The book Introduction to Algorithms (Aalto access) gives (in Section 27.3, page 804) a “plain” version of the algorithm with no special handling of small sub-arrays but with more auxiliary memory use. For that version,

the work is \(\Oh{n \Lg{n}}\),
the span is \(\Lg^3n\), and
the parallelism is \(\Oh{n / \Lg^2n}\).

The proofs of these are not required in the course.

Experimental evaluation

The plot below shows a comparison between the first and the second parallel version when used to sort arrays of random integers. As we can see, very modest speedup is obtained compared to the first simple parallel version. This is probably because the memory bus of the computer is the bottleneck in this case: doing the computations inside the merges, i.e., comparing two integers, is quite cheap.
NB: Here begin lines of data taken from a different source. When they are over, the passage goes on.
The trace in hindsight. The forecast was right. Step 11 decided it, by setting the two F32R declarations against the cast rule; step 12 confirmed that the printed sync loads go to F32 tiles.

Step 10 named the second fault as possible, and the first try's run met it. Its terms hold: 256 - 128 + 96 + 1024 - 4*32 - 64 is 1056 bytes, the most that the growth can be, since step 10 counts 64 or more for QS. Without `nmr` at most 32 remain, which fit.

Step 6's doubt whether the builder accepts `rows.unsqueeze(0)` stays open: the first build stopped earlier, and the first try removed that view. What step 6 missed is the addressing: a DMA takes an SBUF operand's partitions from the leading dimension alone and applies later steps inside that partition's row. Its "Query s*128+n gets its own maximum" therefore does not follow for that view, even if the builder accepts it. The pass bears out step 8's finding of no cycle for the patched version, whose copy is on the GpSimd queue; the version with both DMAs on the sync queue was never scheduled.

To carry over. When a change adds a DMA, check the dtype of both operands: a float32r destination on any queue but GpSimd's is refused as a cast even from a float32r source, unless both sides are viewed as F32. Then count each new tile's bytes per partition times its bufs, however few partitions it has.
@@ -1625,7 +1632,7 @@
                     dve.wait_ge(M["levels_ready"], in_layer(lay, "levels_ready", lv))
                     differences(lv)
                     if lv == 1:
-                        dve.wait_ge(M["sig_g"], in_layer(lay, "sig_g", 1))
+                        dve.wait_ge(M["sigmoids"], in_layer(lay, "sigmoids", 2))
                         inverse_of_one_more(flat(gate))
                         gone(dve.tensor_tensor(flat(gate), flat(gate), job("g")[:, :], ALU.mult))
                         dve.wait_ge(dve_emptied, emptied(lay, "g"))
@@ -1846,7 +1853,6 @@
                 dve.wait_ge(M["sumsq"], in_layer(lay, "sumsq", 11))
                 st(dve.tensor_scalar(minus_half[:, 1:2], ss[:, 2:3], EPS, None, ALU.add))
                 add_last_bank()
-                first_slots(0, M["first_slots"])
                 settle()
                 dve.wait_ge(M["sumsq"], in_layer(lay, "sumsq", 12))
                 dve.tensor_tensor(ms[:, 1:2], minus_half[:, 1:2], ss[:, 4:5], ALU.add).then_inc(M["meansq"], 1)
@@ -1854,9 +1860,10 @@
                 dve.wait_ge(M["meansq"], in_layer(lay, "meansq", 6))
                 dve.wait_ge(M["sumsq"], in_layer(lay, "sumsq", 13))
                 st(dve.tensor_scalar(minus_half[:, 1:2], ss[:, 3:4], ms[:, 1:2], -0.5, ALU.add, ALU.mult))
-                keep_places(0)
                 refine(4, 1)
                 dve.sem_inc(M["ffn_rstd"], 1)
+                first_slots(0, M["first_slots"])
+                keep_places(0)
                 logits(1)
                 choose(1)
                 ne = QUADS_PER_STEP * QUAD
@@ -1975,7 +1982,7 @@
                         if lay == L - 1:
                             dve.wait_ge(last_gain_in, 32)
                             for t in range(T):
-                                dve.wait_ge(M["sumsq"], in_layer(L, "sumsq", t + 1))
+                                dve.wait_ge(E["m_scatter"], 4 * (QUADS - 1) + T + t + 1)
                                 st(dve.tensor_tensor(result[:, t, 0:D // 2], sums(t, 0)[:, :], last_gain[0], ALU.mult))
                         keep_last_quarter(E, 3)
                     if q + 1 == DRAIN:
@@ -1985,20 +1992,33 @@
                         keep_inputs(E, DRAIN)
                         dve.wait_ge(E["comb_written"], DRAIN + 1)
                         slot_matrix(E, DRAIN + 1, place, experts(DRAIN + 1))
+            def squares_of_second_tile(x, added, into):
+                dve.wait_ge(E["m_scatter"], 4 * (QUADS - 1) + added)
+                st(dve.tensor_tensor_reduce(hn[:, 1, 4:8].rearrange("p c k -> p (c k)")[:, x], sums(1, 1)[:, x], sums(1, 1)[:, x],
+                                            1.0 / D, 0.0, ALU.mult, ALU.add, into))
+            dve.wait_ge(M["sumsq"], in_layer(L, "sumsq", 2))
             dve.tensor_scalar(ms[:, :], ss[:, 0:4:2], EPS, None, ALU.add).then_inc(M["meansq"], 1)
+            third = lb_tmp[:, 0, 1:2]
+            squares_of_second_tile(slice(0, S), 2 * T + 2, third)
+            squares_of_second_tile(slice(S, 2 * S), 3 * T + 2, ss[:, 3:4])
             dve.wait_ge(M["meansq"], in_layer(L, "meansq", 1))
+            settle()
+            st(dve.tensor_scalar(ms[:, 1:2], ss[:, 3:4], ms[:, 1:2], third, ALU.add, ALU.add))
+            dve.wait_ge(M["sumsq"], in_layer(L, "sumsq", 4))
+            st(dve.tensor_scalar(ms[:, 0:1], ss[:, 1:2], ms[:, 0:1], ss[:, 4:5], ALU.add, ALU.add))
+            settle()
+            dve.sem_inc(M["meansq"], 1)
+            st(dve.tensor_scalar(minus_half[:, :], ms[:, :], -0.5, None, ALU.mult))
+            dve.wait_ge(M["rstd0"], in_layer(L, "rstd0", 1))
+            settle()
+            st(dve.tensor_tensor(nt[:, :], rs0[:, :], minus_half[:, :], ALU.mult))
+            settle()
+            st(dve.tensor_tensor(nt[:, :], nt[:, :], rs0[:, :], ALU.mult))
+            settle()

If we perform the same comparison but now with arrays of shortish strings, we obtain speedup of about 1.5 compared to the simple version. In this case the comparisons require more computation and the memory bus is not always the bottleneck.

_images/mergesort-parallel-strings-2018.jpg

We also observe that Java’s parallel sort is bit more efficient than our simple parallel mergesort versions. The Java version/implementation that was used in the experiments performs parallel mergesort (with parallel merge) except that for sorting small sub-arrays, it performs either a version of quicksort (for primitive types such as integers) or TimSort (for object types such as strings).